Сейчас, покачиваясь в такт рыси лошадей, князь Михаил мог позволить себе полностью окунуться в мысли и раздумья о днях давно минувших. О том, что ждет его впереди, старался не думать – все равно решение принято, и менять его он не намерен. Дорога впереди долгая, а посему – князь неспешно копошился в закромах памяти, то и дело вытаскивая на свет Божий все новые и новые воспоминания. К тому же, рядом в седле кряхтел извечный спутник практически всей жизни князя – боярин Феодор – слушатель благодарный и немногословный. Он и так знал обо всем, что случалось с Михаилом за эти годы, поэтому диалог их со стороны выглядел странно: задумавшийся князь время от времени вздыхал – «А помнишь, боярине?» Тот согласно качал головой: «Любо, было, княже». Так и ехали. Зелень березовых рощ сменил степной ковыль, а князь все так же ссутулено сидел в седле, уйдя в себя и в воспоминания.

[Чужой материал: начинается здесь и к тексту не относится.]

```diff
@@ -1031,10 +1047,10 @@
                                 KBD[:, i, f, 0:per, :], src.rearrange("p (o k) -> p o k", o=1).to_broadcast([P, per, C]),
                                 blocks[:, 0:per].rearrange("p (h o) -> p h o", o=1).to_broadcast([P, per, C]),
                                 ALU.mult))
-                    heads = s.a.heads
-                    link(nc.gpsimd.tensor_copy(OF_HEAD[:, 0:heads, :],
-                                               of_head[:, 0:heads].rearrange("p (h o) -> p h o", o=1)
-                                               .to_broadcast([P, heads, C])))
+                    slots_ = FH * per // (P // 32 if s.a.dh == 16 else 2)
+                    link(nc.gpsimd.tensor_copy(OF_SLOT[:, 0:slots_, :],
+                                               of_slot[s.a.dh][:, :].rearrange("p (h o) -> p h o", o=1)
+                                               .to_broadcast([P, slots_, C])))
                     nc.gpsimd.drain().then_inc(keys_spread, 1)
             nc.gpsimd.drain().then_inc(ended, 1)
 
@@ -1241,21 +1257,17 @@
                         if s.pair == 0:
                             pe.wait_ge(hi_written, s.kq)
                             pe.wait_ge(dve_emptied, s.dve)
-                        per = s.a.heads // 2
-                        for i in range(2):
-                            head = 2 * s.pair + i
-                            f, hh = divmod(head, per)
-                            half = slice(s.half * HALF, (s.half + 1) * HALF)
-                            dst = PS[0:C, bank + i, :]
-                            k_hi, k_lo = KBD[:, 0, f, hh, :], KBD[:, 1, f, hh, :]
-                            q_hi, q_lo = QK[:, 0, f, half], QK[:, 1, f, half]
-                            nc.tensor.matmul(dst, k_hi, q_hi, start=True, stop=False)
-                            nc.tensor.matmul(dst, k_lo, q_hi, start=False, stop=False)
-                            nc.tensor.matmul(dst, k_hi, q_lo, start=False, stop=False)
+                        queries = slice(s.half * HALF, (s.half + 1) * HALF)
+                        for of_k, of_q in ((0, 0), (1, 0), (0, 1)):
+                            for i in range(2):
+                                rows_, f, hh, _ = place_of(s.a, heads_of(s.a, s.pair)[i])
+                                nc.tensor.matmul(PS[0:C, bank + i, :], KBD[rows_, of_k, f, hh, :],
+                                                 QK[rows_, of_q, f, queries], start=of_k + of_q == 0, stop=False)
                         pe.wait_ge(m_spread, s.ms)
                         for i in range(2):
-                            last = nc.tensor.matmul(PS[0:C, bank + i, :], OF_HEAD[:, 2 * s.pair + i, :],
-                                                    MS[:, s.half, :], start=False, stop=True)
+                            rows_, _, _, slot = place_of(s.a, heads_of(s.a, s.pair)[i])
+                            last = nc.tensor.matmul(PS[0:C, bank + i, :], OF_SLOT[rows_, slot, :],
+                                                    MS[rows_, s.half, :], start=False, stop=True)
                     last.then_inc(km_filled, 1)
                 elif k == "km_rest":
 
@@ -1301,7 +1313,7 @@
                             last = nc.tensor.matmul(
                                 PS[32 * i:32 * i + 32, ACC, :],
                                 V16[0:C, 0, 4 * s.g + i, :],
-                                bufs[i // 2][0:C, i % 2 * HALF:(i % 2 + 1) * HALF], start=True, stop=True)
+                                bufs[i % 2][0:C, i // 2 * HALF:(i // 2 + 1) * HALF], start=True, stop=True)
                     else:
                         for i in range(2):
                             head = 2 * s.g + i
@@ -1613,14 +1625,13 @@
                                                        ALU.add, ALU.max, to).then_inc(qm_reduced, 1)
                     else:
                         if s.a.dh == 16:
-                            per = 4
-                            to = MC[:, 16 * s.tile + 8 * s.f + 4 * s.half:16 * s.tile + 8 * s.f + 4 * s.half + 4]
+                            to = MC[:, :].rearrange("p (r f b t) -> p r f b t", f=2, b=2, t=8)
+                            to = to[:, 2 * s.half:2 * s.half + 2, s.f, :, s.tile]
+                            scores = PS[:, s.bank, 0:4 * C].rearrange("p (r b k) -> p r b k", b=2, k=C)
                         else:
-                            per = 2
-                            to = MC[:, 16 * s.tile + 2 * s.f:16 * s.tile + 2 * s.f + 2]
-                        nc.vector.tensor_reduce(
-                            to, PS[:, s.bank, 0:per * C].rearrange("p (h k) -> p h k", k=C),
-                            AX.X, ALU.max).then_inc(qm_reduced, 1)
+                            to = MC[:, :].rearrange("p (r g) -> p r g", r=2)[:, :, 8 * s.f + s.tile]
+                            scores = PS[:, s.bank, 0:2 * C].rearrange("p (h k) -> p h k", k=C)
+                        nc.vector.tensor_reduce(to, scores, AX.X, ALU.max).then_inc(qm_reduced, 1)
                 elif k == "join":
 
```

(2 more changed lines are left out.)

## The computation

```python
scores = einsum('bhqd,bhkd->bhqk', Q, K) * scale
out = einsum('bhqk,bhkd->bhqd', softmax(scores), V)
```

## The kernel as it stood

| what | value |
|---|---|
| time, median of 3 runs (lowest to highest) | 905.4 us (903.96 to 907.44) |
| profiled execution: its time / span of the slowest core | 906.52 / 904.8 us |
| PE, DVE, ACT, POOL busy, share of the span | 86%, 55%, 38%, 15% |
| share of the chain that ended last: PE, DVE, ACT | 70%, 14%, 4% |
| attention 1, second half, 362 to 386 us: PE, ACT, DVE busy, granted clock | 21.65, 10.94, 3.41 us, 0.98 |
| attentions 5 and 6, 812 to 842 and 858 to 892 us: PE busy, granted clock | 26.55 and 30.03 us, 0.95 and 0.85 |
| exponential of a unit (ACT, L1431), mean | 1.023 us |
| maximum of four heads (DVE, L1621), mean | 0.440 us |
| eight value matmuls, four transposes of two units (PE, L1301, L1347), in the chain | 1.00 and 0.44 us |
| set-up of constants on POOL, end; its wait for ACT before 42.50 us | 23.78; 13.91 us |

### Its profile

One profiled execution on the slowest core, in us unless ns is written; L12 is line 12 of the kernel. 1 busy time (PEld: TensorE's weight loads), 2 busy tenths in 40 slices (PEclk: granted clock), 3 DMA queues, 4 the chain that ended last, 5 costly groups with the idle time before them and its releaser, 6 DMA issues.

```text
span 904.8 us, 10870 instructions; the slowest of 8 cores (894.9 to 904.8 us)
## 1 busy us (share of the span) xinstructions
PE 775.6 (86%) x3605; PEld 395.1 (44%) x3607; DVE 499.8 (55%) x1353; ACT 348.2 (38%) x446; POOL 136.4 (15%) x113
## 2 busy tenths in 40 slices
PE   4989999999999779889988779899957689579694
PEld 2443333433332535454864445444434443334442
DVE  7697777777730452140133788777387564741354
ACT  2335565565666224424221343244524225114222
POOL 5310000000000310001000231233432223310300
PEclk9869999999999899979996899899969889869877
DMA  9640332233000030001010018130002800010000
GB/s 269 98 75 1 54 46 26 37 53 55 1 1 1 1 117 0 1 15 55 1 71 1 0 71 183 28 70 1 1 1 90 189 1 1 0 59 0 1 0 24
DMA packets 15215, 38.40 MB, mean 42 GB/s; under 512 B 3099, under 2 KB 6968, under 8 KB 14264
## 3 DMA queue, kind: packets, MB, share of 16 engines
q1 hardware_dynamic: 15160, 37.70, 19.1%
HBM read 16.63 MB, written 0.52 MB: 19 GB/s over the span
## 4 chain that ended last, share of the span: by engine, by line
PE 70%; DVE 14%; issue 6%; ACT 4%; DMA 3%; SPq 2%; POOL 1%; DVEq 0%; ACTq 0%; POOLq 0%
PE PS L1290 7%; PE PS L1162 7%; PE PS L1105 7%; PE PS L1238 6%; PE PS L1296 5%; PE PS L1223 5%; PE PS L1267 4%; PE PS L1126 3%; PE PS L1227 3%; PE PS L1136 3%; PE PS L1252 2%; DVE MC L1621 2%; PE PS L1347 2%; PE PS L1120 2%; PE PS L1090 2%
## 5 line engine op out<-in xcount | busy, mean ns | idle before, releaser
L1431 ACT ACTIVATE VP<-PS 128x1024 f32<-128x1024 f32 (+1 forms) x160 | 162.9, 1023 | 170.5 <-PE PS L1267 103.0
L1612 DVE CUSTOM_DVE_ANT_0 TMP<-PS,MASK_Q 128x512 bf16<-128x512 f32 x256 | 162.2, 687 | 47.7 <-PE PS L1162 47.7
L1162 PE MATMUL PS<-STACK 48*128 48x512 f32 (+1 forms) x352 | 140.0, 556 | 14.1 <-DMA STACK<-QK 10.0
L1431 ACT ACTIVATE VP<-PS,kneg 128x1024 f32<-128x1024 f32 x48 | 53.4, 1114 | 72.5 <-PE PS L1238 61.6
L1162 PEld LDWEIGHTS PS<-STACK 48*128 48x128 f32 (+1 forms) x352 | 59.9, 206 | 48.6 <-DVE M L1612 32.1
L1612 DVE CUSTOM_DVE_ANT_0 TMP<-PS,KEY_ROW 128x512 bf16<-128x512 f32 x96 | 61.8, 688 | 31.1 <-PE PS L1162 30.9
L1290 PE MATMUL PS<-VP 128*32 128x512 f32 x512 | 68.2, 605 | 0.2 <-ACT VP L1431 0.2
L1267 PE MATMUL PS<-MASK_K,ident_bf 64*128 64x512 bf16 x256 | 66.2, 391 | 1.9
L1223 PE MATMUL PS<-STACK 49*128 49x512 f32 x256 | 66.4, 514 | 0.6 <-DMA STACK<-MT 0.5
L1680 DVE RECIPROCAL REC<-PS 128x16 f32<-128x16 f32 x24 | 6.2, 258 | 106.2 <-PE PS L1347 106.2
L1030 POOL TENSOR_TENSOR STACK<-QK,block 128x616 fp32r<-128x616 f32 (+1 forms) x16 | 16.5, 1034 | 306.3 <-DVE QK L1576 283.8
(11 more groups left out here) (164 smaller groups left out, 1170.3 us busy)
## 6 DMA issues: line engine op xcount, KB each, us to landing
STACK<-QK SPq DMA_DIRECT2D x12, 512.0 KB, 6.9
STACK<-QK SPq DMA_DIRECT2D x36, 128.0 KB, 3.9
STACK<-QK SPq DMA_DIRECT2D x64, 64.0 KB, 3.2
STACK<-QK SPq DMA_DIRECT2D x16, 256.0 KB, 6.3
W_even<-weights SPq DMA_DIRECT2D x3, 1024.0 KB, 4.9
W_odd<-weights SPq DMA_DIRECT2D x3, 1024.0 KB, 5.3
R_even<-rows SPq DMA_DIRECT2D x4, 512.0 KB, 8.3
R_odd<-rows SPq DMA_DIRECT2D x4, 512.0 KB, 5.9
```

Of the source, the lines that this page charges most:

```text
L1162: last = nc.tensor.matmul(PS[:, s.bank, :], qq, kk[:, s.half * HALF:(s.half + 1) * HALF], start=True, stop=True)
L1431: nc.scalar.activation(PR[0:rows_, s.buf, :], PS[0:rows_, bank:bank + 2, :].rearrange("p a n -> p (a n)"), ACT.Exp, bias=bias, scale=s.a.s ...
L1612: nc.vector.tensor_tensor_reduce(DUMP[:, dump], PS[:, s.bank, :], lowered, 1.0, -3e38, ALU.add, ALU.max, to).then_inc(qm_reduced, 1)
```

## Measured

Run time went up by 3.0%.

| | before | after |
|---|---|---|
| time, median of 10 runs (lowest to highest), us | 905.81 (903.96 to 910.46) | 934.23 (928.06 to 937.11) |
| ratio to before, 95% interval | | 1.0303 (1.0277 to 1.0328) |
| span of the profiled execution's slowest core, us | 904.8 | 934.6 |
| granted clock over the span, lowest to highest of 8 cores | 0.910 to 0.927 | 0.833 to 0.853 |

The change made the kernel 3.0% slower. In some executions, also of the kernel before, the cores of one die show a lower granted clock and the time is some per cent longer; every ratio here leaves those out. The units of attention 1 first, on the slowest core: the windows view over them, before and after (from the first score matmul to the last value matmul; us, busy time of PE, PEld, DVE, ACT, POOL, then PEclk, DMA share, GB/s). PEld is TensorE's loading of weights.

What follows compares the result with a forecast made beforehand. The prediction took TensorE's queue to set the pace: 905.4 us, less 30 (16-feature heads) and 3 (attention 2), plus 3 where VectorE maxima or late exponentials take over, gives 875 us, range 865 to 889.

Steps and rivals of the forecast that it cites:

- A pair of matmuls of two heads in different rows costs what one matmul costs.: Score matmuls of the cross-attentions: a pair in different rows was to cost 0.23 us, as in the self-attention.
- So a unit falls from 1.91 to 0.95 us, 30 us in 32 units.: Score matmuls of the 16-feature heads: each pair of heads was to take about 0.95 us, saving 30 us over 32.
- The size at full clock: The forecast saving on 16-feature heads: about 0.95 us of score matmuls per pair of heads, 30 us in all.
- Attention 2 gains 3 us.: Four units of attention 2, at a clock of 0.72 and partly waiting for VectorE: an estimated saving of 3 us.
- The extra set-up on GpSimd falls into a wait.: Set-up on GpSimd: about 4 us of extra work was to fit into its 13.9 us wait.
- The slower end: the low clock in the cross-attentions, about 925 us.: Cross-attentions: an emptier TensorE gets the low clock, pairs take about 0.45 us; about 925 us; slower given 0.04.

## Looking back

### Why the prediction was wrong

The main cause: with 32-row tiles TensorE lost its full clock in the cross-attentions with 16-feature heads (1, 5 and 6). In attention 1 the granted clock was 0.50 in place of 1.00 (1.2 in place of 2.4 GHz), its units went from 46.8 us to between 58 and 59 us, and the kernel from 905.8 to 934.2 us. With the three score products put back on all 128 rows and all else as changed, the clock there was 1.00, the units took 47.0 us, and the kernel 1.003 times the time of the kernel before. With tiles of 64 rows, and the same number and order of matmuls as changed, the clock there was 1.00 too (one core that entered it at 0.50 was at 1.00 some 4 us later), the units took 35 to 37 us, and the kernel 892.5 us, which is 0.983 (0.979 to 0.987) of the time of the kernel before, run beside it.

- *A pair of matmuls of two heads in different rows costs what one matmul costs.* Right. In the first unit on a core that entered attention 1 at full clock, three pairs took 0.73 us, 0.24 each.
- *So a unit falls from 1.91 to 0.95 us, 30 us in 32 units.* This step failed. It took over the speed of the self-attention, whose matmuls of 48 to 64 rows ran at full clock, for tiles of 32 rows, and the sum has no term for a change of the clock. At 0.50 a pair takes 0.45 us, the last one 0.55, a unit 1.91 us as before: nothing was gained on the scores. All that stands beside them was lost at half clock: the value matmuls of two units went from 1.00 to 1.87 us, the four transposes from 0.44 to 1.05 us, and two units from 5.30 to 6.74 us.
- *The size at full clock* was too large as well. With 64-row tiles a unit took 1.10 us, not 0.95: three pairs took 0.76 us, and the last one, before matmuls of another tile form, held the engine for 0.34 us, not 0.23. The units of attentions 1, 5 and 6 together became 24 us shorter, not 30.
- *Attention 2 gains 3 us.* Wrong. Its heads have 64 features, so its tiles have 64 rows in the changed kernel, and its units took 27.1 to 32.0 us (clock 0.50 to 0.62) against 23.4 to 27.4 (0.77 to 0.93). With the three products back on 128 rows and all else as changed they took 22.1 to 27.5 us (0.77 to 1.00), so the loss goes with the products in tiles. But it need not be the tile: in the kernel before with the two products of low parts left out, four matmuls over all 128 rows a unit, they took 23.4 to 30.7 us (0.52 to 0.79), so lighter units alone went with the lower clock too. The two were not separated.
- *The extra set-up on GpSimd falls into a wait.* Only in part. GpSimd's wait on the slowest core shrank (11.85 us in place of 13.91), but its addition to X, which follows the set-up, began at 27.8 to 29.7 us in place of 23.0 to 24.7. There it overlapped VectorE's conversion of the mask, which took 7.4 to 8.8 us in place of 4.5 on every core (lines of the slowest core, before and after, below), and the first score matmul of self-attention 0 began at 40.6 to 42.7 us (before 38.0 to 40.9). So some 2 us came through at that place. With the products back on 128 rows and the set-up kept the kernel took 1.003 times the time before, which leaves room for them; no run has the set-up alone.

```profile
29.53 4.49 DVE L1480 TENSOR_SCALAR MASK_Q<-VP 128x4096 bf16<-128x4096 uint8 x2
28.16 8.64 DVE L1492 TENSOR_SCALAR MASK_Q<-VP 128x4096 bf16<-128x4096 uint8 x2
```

Сын князя Всеволода Святославича Чермного и дочери могущественного польского короля Казимира II Марии, он сам себя считал баловнем судьбы. Матери Михаил не помнил – Мария умерла при родах, и воспитанием сына всецело занимался отец. Отцовская спина была широкой и надежной, и до поры княжич не чувствовал себя особо обремененным. Но пришел час, когда после тяжкой распри Всеволод Чермный сел на киевском великом княжении, а в соседний Переяславль Южный отправил сына. Господь был милостив к молодому правителю. После того, как утихло страшное кровопролитье на Юге Руси, покой Михаила нарушали лишь небольшие перепалки между князьями, походы, пиры – дни пробегали незаметно. Переяславскому правителю исполнилось 32 года, когда он взял себе в жены Елену, сестру Даниила Галицкого, дочь великого князя Романа Мстиславича…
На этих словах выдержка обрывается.